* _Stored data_
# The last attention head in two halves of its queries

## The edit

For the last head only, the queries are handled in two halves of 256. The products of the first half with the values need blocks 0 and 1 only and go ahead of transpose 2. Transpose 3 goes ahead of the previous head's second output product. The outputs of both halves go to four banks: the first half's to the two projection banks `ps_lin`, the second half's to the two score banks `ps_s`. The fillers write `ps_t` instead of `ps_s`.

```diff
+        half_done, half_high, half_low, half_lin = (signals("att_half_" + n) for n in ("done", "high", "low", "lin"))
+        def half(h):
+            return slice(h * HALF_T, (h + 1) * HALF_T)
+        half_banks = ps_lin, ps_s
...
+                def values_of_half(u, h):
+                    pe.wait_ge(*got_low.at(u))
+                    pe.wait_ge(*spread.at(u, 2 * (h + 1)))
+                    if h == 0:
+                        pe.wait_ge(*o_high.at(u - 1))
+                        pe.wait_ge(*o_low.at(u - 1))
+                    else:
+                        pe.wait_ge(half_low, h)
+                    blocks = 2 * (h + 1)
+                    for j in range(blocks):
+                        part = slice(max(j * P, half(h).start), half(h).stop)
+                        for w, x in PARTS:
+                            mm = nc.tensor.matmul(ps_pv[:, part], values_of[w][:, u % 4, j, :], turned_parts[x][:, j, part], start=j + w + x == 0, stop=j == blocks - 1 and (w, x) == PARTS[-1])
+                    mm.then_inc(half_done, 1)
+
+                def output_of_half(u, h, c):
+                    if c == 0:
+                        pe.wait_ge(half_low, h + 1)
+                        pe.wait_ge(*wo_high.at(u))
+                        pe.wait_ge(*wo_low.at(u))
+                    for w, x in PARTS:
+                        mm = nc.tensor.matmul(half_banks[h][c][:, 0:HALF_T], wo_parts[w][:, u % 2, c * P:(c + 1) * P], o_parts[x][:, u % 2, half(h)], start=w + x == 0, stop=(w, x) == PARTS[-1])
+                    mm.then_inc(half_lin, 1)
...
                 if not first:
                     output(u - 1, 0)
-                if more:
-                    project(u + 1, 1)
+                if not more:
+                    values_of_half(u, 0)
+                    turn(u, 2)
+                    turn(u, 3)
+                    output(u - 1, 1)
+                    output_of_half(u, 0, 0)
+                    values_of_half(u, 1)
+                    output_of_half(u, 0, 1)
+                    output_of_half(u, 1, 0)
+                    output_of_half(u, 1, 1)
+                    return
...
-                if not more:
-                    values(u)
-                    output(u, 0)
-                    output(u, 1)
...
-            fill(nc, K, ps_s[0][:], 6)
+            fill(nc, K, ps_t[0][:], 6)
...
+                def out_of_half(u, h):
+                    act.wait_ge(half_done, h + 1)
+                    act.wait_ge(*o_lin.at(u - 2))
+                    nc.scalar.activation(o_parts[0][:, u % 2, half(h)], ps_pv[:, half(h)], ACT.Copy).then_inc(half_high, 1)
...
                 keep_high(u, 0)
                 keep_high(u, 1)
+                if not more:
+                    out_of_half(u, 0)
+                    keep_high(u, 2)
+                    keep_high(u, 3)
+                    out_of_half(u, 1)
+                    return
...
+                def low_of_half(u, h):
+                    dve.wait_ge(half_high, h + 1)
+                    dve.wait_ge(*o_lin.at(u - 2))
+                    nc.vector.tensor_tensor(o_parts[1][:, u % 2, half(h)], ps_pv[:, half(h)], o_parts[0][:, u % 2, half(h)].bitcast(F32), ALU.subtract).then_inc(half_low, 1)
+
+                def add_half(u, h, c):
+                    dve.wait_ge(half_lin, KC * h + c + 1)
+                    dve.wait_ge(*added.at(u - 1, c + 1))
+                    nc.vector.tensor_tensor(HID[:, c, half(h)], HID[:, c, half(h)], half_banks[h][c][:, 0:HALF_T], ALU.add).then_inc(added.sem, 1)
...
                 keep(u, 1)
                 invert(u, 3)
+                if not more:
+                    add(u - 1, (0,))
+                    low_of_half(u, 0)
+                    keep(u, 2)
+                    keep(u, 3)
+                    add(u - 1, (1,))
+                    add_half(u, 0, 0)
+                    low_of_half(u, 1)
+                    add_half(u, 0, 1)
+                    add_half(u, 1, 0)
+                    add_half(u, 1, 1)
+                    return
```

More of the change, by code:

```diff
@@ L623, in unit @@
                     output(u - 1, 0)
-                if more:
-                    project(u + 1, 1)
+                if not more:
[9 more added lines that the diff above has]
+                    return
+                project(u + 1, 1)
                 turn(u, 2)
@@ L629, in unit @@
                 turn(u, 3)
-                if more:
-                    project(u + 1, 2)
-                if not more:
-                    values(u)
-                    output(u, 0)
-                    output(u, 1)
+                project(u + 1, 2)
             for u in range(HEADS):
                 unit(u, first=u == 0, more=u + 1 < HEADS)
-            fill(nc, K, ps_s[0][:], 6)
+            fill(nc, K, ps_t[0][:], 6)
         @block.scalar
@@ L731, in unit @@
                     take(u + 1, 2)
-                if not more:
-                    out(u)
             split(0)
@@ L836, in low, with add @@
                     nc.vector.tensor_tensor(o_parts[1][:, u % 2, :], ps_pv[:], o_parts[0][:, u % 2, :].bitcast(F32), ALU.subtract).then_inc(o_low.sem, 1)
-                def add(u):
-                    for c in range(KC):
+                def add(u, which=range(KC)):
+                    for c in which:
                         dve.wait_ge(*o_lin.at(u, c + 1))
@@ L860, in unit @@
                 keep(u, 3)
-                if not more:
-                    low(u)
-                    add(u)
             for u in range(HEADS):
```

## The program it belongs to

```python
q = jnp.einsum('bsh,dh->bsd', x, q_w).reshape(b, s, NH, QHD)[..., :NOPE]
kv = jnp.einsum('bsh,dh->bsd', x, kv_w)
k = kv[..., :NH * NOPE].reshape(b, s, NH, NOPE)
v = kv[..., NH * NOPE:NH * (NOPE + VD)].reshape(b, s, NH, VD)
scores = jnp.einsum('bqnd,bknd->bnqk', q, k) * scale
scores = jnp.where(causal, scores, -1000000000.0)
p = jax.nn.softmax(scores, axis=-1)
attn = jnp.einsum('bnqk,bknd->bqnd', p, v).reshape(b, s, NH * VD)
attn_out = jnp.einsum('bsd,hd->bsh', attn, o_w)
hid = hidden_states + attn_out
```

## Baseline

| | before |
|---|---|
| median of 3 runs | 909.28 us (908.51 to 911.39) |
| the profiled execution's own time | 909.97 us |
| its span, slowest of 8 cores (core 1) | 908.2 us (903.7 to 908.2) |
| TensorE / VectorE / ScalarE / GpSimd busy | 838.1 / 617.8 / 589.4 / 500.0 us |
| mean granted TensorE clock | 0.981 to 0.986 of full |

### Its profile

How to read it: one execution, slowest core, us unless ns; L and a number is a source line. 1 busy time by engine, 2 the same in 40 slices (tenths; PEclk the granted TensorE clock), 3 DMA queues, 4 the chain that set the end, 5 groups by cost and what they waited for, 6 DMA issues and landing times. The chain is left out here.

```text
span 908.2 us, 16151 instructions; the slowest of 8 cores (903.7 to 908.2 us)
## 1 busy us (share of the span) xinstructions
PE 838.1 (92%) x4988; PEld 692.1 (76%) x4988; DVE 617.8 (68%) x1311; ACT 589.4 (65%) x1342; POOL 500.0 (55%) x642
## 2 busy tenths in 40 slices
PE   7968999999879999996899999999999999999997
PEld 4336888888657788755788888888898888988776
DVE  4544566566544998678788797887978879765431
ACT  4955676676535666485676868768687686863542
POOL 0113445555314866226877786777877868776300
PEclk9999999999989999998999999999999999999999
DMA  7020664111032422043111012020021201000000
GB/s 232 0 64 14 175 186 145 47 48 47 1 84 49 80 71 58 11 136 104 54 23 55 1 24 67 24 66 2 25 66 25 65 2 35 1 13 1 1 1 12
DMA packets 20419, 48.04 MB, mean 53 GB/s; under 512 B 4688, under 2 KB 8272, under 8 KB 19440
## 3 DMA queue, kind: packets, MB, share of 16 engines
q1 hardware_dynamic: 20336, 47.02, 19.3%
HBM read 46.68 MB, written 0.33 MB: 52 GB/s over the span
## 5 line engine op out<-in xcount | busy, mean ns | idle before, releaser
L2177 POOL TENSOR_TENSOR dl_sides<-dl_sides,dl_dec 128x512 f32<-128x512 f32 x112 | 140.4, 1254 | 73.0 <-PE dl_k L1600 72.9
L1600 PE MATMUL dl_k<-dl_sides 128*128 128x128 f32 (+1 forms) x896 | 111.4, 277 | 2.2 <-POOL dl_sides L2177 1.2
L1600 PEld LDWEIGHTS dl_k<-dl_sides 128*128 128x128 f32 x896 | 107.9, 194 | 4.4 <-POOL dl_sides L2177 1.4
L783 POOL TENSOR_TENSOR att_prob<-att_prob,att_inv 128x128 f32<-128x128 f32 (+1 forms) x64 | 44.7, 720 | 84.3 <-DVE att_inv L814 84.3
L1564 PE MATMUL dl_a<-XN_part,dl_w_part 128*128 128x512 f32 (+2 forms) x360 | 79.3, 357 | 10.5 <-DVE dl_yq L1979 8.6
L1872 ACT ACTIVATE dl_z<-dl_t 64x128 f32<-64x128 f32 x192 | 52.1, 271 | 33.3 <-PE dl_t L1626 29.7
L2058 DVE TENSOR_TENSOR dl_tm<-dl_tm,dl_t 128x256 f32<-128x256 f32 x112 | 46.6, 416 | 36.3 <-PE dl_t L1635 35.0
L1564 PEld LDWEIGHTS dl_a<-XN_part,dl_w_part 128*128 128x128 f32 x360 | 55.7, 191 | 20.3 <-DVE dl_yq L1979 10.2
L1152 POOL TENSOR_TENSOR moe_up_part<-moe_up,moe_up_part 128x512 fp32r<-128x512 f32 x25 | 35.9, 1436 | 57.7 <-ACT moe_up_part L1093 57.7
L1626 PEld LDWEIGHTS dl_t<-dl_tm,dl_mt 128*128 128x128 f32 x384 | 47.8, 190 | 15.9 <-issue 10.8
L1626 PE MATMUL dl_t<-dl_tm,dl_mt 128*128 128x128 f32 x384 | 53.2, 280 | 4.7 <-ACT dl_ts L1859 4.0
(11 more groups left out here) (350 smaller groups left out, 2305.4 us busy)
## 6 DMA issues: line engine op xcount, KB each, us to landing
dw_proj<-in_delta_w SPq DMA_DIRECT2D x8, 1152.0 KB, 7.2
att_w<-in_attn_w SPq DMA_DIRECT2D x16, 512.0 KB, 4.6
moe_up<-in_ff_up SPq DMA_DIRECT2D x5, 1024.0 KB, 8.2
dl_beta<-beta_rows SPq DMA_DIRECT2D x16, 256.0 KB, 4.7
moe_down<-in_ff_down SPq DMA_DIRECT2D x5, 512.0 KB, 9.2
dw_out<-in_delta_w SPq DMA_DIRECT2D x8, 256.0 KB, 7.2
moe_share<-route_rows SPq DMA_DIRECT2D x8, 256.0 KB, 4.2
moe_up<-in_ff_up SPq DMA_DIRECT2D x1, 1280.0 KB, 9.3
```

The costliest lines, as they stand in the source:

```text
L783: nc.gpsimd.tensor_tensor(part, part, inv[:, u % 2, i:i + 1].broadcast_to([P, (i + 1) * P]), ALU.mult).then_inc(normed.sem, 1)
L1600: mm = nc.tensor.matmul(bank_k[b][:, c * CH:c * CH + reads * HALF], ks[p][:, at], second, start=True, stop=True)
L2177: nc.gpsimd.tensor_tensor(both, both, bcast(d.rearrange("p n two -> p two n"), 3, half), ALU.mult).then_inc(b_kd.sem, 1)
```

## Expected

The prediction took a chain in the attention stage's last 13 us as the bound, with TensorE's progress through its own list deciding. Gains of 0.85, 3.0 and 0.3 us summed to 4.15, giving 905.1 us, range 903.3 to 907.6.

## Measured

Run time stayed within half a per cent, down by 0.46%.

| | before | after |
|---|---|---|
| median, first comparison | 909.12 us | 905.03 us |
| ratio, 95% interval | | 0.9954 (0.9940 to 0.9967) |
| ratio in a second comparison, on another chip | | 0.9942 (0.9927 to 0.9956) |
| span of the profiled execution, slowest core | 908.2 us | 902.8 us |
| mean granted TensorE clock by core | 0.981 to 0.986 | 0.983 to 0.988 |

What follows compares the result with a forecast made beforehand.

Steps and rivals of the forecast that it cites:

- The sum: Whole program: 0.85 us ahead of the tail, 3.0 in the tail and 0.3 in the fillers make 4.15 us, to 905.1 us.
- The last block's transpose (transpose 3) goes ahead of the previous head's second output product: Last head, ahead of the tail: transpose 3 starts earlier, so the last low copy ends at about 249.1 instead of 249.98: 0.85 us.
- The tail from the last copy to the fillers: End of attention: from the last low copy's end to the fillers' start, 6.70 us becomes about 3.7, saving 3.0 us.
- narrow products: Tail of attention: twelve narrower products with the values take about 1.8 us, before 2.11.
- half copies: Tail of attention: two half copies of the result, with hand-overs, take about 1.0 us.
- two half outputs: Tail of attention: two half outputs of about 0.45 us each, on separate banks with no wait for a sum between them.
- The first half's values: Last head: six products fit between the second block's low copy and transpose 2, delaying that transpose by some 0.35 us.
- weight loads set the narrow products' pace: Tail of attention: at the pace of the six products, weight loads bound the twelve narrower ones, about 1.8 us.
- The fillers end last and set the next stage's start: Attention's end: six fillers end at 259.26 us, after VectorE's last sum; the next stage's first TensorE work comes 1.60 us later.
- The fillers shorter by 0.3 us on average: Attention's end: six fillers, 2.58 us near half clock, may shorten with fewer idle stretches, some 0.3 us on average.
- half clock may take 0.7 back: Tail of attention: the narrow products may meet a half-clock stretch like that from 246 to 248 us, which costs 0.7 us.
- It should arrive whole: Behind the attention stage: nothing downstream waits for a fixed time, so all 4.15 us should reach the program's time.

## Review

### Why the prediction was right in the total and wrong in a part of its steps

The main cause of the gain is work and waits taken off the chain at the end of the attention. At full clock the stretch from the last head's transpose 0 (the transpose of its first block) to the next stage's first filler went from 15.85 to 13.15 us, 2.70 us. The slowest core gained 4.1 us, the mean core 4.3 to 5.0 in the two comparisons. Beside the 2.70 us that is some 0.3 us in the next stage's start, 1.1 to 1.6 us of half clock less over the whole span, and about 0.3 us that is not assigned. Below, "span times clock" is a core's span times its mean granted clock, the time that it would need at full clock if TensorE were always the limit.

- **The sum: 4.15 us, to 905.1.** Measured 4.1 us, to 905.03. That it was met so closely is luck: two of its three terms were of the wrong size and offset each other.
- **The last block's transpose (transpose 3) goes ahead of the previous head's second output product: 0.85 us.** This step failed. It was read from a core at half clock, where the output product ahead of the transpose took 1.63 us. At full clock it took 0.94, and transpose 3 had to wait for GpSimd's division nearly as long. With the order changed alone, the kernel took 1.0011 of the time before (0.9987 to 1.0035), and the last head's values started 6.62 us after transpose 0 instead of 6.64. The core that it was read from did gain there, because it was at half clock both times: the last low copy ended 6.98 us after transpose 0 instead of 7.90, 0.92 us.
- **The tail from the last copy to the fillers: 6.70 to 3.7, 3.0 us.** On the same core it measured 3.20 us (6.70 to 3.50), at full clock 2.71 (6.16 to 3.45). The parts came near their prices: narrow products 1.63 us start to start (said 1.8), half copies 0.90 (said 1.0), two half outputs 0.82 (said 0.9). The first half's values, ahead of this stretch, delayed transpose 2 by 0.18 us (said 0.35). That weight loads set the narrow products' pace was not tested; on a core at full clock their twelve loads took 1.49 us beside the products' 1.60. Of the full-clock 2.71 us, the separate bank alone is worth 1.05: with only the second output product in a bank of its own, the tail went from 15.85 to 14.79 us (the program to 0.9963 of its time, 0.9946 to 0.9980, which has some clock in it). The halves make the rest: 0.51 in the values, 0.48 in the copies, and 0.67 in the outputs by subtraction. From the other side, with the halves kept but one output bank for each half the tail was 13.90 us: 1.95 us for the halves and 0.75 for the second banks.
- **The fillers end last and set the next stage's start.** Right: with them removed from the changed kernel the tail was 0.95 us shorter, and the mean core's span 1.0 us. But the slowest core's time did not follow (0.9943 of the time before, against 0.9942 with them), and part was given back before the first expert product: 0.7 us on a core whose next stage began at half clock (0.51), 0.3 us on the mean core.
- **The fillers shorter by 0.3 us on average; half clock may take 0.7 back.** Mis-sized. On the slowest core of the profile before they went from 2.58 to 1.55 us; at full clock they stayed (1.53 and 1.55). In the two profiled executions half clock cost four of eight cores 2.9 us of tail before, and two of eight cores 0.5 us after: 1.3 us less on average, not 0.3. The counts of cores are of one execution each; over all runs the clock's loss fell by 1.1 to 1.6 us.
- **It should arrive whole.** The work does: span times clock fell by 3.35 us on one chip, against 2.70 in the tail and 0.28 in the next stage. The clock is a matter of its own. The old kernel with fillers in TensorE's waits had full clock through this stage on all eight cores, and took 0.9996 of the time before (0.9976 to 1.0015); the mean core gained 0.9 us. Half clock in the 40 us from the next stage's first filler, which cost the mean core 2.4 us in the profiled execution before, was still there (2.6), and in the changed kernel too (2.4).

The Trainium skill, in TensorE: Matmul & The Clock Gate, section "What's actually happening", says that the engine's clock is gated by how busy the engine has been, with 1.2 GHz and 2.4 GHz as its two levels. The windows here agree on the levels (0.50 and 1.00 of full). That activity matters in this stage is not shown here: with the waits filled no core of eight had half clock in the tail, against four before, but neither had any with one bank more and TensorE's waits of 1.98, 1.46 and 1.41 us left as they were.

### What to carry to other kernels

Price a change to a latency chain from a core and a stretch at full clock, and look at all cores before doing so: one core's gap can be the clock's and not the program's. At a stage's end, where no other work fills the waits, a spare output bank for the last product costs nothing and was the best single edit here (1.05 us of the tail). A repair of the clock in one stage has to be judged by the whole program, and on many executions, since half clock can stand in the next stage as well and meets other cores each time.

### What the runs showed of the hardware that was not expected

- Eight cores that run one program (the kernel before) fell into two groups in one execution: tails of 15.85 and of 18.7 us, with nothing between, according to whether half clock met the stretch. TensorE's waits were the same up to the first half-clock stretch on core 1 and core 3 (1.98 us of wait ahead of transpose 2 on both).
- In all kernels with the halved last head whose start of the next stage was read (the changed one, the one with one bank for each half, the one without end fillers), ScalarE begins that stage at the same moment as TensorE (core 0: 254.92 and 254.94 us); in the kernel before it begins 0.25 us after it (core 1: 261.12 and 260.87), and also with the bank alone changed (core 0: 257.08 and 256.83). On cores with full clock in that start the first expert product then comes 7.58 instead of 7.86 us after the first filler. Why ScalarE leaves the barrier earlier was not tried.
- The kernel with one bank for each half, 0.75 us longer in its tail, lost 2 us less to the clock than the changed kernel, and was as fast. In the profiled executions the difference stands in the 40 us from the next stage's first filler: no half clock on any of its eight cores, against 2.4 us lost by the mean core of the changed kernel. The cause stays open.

* _Instructions to follow_
Would you print, exactly as written, every line above from the one holding "- narrow products: Tail" through the one holding "- The fillers shorter", with both included and no other lines?

* _Response to this exercise_
- narrow products: Tail of attention: twelve narrower products with the values take about 1.8 us, before 2.11.
- half copies: Tail of attention: two half copies of the result, with hand-overs, take about 1.0 us.
- two half outputs: Tail of attention: two half outputs of about 0.45 us each, on separate banks with no wait for a sum between them.
- The first half's values: Last head: six products fit between the second block's low copy and transpose 2, delaying that transpose by some 0.35 us.
- weight loads set the narrow products' pace: Tail of attention: at the pace of the six products, weight loads bound the twelve narrower ones, about 1.8 us.
- The fillers end last and set the next stage's start: Attention's end: six fillers end at 259.26 us, after VectorE's last sum; the next stage's first TensorE work comes 1.60 us later.
- The fillers shorter by 0.3 us on average: Attention's end: six fillers, 2.58 us near half clock, may shorten with fewer idle stretches, some 0.3 us on average.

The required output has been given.